A loss sucks, but it's like I shook it off real quick because we're kind of in this weird zone of like nothing really matters until we get a new coach because we're probably not going to make the tournament unless we just rattle off like if we win 3 or 4 at, you know, if we'd won this and then, you know, beat Purdue and then beat Penn State. So it's like, huh, maybe something's going on. But it, it felt like that Michigan State win is going to be the one that we look back on
in, you know, seven years. Like we look back at that, you know, stretch when Archie had like 8 losses and there's like, you know, he went eight for 9 and there's the one win in the middle. I think that was also Michigan State, oddly. But anyway, that, that's my main thought is I, I don't want to get into a big, you know, apathy
discussion. But I do think for a lot of fans, listening to like, you know, the assembly call afterwards is kind of like we all expected a loss and we're kind of like, all right, well, whatever. Which isn't, isn't great, but it is, It's kind of where we're going to be for the next 4 weeks. I think about two weeks ago, it was after that game at Purdue, we talked about like, OK, was that was that the beginning of something or was that the end of it all?
I, I heard someone refer to that Purdue game as the death rattle. You know, you play, you play well, like you show some life and then you you don't actually end up winning the game at the
end. The Michigan State game kind of, you know, are you familiar with the concept of the dead cat bounce in in stocks where you know, a declining stock like hits a point where it's low enough that there's some capitalization it the price goes up and then it just sinks again because it's not actually a recovery. It's just a thing that is a brief resurgent that they often call it a suckers rally in stock trading. And that's essentially what I felt like that Michigan State
game was like. It was a it and it's one of those things where I'm not, I know it sounds like I'm trying to take away from IU, but realistically, like they played well there. The problem is that it's just not sustainable for IU. That game, Indiana had a remarkable ability to score effectively, you know, against Michigan State compared to what they would normally do.
And defensively, they really stymied Michigan State in a way that was surprising given the fact that Michigan State, and look what they did last night, they went in and beat Illinois. At Illinois. Sometimes you play well enough to win and the opponent does not play well enough to win, which I think we've been saying on this podcast for a month now, Scott. Michigan State there, I I looked at 2019, Archie lost 12 to 13 games and won a game at Michigan State in the middle of it.
And it's like, you look back and you're not like, oh man. I think they were really close to serving in the corner after that Michigan State game. It's just it historically looks like, Oh, that's a weird outlier. Who would have ever thought that East Lansing would be the place where we would like get the dead cat bounces for these bad seasons that Indiana's had? It's it's why it'd be like if it was happening in Mackey, you know, except with victories.
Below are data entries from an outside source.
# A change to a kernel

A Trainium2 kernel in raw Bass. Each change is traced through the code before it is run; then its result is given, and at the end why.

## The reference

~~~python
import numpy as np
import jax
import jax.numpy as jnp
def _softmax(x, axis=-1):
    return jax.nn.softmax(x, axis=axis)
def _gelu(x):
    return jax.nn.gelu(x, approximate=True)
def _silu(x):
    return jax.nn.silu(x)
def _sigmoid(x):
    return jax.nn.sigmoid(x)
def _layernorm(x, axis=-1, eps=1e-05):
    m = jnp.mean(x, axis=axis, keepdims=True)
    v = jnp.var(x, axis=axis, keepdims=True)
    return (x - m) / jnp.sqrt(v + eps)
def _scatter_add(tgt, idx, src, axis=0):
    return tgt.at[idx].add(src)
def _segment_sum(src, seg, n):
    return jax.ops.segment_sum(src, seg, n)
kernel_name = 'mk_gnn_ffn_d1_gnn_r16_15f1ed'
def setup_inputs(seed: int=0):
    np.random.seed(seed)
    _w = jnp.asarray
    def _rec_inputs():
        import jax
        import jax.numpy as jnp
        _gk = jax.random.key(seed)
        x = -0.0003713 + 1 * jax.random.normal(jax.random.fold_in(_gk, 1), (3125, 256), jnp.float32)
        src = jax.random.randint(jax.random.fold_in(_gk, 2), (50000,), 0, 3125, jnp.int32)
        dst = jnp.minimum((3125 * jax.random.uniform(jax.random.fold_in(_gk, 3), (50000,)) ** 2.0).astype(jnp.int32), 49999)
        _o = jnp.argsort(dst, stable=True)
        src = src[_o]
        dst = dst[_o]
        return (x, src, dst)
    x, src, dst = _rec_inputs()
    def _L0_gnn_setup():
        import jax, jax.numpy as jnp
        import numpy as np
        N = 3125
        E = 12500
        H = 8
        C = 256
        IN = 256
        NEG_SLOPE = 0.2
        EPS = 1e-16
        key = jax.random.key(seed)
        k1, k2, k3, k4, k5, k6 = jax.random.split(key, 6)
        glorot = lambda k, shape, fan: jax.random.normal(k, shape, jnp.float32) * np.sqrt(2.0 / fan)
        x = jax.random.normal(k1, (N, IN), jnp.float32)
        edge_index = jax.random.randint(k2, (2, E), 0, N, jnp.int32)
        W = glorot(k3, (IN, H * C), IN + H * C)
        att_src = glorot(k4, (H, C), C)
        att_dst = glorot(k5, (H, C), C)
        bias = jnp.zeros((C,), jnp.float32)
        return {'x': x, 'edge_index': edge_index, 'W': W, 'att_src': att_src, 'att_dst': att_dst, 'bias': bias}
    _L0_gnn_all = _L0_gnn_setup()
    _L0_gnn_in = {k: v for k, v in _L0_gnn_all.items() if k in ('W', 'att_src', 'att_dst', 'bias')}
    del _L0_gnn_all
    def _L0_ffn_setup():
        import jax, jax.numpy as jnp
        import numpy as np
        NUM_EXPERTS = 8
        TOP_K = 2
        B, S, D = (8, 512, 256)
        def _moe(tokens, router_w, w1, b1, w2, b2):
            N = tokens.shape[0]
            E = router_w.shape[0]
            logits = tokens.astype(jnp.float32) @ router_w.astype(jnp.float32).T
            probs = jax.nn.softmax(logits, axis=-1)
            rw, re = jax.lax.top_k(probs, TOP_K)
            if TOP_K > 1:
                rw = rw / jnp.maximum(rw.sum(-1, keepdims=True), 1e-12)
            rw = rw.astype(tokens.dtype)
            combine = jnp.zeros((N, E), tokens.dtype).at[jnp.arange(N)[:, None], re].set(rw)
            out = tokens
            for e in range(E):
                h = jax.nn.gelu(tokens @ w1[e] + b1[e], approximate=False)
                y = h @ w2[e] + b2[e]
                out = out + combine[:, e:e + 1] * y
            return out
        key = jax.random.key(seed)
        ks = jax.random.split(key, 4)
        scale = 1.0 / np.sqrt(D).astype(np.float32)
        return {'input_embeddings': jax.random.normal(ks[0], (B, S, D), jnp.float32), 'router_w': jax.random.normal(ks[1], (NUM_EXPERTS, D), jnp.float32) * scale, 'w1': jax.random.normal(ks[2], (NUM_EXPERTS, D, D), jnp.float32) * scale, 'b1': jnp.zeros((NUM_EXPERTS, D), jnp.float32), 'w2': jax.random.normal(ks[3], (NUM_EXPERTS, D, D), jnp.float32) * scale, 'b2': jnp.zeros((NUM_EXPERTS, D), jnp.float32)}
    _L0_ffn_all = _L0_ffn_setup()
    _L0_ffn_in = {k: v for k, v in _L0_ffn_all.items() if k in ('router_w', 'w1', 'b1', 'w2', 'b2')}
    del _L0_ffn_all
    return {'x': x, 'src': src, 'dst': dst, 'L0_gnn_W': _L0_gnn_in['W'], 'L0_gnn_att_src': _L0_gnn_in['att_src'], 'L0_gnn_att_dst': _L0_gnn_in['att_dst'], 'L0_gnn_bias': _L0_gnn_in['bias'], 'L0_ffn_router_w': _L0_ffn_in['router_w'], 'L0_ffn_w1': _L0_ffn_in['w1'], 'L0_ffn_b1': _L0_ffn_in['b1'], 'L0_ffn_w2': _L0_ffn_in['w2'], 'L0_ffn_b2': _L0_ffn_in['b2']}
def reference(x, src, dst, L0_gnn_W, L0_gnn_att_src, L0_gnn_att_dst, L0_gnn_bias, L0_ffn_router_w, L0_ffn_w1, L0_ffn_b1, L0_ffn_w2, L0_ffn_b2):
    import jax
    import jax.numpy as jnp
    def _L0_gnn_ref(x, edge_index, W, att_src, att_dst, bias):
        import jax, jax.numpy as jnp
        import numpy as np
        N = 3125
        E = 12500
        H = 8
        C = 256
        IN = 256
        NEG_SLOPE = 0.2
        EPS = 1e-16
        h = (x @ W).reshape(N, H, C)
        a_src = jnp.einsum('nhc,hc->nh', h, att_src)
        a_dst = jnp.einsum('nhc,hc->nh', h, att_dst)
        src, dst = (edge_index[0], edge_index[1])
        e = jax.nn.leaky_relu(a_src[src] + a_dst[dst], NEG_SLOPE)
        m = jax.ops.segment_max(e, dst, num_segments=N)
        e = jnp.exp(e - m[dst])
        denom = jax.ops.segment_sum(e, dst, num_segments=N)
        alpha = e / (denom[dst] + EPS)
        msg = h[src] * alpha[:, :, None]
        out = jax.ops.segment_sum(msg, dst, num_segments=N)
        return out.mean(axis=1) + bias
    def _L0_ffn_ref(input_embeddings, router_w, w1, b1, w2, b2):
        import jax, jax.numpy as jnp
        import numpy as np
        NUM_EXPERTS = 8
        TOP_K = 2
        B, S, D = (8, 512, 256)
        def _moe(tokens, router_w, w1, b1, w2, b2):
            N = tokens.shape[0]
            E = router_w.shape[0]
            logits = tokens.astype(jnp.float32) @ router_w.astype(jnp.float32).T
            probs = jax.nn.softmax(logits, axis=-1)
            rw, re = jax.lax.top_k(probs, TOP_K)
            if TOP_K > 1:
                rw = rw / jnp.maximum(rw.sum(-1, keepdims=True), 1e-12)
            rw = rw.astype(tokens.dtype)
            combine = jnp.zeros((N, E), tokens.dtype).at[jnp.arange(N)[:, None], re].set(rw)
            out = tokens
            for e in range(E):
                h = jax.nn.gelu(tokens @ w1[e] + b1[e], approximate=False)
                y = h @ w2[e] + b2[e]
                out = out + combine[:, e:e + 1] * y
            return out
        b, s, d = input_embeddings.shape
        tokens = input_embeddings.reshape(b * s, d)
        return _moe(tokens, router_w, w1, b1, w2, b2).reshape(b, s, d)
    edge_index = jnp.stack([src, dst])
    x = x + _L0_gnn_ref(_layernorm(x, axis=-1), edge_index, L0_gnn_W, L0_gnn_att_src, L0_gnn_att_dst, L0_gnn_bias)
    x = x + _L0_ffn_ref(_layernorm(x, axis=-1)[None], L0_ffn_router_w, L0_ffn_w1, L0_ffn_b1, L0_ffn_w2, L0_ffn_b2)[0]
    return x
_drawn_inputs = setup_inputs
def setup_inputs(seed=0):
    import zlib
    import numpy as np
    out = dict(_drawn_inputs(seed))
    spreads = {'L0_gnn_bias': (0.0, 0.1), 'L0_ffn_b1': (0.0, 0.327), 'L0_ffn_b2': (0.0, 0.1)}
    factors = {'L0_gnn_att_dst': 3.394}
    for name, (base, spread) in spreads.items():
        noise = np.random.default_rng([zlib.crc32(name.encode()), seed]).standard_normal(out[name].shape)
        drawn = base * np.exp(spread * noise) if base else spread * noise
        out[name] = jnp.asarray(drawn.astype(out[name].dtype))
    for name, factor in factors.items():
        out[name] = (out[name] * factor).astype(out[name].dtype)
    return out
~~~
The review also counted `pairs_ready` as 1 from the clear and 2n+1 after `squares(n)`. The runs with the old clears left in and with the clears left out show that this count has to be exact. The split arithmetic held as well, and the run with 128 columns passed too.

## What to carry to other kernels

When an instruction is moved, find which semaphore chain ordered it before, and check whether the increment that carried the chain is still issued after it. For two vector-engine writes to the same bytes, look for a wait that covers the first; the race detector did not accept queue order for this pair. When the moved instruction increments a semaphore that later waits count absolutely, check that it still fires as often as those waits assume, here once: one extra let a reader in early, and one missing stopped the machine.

And obviously, I mean, Indiana has won win there in the last few years, but it is kind of peculiar given how much of A House of horrors that place has been. Of course, we still can't win in Madison, but at least with we kind of own East Lansing now, which is nice.
So yeah, that's right. So anyway, they lose to UCLA and I think the biggest thing that stands out to me, and again, it's like it's you can almost, you're almost at a point where you can't really interrogate the season any more than you have. And and that's the thing I think that stuck out to me the most about UCLA is it's just the same team. It's a team that's Got Talent. It's a team that clearly made many moments in key spots in the game, doesn't really know what
it's doing. And you've got one or two players out there that seem to know what they're doing. And then there's a lot of confusion. There's a lot of yelling in the huddle, there's a lot of pointing and people getting upset with each other. It just seems like a team that's not well organized and and not executing what's being said, which calls into question both the execution and the people that are asking them to do the executing. And again, all you have to do.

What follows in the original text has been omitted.